If you find from your consideration of all of the evidence that each of these propositions has been proved, then your verdict should be for the plaintiff on the state and federal harassment claims.
Instruction No. 12
If you find that the defendant neither knew nor should have known of the racially harassing conduct, plaintiff may still prevail under federal law if he proves each of the following propositions:
1. That there was language or conduct of a racial nature, or that occurred because of the plaintiff's race; and
2. That this language or conduct was unwelcome in the sense that the plaintiff regarded the conduct as undesirable and offensive; and
3. That the conduct or language was so offensive or pervasive that it could reasonably be expected to alter the conditions of the plaintiff's employment; and
4. That John Fosdick was employed in a supervisory capacity and participated in the harassment.

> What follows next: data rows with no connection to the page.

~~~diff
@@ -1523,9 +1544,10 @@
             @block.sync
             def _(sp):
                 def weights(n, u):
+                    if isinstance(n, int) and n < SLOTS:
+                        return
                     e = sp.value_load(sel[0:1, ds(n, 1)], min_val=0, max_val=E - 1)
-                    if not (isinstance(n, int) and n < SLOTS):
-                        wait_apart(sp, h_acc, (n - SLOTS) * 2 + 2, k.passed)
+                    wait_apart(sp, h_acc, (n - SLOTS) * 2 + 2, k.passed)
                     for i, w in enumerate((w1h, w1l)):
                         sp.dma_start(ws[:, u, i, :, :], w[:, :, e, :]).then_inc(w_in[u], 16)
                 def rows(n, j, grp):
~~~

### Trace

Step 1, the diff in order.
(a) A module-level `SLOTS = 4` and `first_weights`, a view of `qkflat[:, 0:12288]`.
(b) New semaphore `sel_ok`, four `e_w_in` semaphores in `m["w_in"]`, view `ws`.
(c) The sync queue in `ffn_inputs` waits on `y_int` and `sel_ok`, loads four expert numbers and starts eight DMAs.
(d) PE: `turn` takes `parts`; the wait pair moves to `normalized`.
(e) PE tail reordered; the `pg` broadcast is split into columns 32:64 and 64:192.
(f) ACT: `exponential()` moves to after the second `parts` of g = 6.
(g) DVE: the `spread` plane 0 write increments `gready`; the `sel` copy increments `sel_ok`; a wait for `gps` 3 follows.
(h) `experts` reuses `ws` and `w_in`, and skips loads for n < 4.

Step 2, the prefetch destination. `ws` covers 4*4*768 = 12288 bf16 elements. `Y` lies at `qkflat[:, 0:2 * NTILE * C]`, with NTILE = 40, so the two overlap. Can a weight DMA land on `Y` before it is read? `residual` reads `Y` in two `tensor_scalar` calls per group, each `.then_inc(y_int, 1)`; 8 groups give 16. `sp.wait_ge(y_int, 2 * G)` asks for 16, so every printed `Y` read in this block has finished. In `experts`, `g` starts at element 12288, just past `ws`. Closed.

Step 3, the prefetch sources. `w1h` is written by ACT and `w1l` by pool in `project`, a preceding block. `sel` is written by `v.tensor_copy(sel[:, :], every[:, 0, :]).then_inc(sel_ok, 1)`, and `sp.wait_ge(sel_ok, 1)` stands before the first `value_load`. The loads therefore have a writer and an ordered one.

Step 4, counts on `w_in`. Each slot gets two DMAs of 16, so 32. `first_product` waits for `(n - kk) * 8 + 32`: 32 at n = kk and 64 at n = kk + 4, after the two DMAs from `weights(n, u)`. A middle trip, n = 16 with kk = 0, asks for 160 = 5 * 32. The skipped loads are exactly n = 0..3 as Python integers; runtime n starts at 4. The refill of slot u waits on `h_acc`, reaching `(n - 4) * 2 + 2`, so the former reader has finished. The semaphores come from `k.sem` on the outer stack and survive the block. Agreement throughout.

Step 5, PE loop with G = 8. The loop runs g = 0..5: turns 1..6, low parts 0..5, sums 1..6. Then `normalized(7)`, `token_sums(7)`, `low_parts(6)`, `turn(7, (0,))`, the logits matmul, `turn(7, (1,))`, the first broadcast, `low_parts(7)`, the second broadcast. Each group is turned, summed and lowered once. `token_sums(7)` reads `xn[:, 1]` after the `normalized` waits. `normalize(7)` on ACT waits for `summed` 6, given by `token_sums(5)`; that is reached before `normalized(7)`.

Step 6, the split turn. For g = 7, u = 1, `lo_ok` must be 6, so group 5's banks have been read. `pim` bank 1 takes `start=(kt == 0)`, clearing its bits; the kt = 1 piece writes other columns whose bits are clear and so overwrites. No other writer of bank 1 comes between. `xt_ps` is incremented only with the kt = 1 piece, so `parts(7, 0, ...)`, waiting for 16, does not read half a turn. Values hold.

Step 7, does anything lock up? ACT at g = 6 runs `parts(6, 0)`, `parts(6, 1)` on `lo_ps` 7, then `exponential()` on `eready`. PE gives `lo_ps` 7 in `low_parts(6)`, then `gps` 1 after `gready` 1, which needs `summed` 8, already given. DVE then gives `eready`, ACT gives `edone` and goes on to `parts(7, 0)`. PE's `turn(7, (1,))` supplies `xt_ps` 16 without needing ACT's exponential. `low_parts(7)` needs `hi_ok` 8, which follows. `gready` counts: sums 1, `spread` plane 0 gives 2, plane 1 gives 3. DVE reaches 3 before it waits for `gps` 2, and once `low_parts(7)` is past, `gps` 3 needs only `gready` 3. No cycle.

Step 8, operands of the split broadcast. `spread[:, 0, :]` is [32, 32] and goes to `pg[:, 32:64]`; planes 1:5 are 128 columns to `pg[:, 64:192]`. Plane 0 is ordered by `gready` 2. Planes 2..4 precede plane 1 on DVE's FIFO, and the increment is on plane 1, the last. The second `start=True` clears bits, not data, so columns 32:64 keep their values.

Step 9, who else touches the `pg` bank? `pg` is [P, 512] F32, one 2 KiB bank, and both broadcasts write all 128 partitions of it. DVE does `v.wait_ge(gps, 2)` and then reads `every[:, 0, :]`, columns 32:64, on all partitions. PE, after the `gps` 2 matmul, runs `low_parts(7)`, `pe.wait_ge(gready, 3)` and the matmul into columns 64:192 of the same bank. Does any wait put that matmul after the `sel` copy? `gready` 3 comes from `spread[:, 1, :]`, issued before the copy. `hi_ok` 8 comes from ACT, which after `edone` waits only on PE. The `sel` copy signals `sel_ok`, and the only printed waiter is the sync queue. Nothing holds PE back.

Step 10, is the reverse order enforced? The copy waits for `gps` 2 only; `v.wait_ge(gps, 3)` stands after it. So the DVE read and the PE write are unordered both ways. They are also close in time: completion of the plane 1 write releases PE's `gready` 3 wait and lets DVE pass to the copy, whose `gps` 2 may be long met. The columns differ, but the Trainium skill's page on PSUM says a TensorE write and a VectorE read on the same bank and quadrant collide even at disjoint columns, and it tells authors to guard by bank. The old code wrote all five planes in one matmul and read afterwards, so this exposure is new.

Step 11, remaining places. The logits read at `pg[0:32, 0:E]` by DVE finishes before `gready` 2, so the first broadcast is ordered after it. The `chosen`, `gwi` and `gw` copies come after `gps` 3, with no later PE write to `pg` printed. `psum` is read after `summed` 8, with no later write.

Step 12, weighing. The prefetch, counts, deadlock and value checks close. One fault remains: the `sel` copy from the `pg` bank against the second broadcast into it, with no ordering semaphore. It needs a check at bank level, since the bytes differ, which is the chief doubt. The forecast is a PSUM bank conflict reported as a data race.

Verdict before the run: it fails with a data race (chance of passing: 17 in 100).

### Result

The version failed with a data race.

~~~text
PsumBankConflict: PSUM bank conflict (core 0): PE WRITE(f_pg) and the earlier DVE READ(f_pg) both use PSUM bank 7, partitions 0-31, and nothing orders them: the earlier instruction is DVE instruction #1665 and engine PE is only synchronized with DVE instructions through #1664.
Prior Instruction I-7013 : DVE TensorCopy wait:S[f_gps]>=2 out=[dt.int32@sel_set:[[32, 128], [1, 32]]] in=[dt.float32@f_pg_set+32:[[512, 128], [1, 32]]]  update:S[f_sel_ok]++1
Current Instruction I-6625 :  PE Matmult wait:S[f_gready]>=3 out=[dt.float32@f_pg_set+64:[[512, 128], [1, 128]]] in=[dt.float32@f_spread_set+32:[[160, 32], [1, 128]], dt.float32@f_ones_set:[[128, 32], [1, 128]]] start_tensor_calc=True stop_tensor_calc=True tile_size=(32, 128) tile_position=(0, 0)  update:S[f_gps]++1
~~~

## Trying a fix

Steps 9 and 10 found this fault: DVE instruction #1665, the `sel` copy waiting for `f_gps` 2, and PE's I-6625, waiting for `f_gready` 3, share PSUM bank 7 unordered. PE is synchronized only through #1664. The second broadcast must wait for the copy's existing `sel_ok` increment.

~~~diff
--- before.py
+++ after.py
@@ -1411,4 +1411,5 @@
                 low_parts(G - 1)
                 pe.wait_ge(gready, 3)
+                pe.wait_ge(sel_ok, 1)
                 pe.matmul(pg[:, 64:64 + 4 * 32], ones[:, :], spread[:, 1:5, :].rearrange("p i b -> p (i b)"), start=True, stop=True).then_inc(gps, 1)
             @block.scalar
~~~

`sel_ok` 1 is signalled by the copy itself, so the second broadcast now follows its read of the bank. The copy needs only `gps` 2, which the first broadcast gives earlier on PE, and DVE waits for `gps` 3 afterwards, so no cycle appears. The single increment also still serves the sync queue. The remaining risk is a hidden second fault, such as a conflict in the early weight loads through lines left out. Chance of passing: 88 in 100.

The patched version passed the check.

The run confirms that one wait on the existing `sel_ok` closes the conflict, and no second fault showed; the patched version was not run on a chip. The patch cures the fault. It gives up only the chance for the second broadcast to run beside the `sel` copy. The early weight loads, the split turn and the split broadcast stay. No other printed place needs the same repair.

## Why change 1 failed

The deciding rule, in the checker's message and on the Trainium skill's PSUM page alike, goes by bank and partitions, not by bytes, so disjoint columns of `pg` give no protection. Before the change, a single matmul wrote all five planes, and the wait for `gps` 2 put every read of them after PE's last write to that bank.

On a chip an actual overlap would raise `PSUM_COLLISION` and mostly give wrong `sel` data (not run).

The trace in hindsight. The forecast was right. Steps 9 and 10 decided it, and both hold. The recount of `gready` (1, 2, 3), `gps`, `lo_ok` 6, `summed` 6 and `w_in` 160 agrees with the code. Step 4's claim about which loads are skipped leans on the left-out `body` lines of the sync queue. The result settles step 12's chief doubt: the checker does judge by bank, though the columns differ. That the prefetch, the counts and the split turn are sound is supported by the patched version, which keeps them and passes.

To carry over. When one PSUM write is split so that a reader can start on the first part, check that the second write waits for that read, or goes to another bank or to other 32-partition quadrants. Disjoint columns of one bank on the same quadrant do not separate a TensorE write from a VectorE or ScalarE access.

The defendant has the burden of proving each of the following by a preponderance of the evidence:
1. That the employer exercised reasonable care to prevent and correct promptly any racially harassing behavior, and
2. That the plaintiff employee unreasonably failed to take advantage of any preventive or corrective opportunities provided by the employer or to avoid harm otherwise.
If the plaintiff has failed to prove each of the things on which plaintiff has the burden of proof, your verdict should be for the defendant on this claim.
If you find that each of the things on which plaintiff has the burden of proof has been proved, your verdict should be for the plaintiff, unless you also find that each of the things on which the defendant has the burden of proof has also been proved, in which your verdict should be for the defendant on this claim.